• WHAT THE EXERCISE ASKS:
Copy word for word each line from the one that has "The trace in" to the last line of the records, with no other lines.

• MATERIAL TO PROCESS:

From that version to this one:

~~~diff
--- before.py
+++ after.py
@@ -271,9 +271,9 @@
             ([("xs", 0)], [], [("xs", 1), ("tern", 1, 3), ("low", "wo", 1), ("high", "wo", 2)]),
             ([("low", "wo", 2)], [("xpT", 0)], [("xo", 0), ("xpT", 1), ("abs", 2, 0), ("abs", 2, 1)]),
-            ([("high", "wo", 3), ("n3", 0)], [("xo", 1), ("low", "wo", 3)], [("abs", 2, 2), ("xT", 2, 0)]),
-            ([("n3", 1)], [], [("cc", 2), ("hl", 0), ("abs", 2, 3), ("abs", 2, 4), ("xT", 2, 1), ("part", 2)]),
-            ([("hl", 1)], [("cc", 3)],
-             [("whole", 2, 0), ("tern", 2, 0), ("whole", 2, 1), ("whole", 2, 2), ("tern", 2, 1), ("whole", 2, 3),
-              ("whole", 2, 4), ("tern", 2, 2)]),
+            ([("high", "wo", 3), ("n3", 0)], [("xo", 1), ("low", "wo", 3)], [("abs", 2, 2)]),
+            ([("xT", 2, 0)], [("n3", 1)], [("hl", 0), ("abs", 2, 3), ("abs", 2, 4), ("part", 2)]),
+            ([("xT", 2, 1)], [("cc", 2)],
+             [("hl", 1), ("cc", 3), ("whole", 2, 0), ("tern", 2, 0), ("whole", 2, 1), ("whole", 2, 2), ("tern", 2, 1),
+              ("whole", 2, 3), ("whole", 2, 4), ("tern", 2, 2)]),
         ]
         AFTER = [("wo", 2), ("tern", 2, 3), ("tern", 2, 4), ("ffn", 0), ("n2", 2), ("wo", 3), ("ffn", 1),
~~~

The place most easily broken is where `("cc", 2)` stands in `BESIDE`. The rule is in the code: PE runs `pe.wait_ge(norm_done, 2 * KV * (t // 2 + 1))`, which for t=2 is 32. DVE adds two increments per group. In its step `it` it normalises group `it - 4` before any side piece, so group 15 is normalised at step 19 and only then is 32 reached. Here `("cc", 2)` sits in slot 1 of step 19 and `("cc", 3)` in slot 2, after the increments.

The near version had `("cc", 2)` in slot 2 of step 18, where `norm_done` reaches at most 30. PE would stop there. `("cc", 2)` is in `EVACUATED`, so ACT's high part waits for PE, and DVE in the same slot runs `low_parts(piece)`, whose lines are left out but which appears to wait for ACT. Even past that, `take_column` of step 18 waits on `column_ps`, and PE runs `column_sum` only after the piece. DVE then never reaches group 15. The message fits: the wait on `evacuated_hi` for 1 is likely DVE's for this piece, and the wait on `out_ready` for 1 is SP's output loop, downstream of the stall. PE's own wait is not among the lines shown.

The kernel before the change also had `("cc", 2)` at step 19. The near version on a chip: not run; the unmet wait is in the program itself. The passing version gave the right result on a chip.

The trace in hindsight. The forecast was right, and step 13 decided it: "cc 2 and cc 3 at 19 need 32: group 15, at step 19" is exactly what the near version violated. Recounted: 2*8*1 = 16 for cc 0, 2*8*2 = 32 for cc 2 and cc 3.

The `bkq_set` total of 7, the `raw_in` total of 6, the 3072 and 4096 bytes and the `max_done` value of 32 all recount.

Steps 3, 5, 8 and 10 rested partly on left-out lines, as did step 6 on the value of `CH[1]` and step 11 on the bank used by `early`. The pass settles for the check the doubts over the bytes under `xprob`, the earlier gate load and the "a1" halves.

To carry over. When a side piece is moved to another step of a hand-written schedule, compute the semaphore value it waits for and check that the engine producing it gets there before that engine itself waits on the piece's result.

• WRITTEN RESPONSE:
The trace in hindsight. The forecast was right, and step 13 decided it: "cc 2 and cc 3 at 19 need 32: group 15, at step 19" is exactly what the near version violated. Recounted: 2*8*1 = 16 for cc 0, 2*8*2 = 32 for cc 2 and cc 3.

The `bkq_set` total of 7, the `raw_in` total of 6, the 3072 and 4096 bytes and the `max_done` value of 32 all recount.

Steps 3, 5, 8 and 10 rested partly on left-out lines, as did step 6 on the value of `CH[1]` and step 11 on the bank used by `early`. The pass settles for the check the doubts over the bytes under `xprob`, the earlier gate load and the "a1" halves.

To carry over. When a side piece is moved to another step of a hand-written schedule, compute the semaphore value it waits for and check that the engine producing it gets there before that engine itself waits on the piece's result.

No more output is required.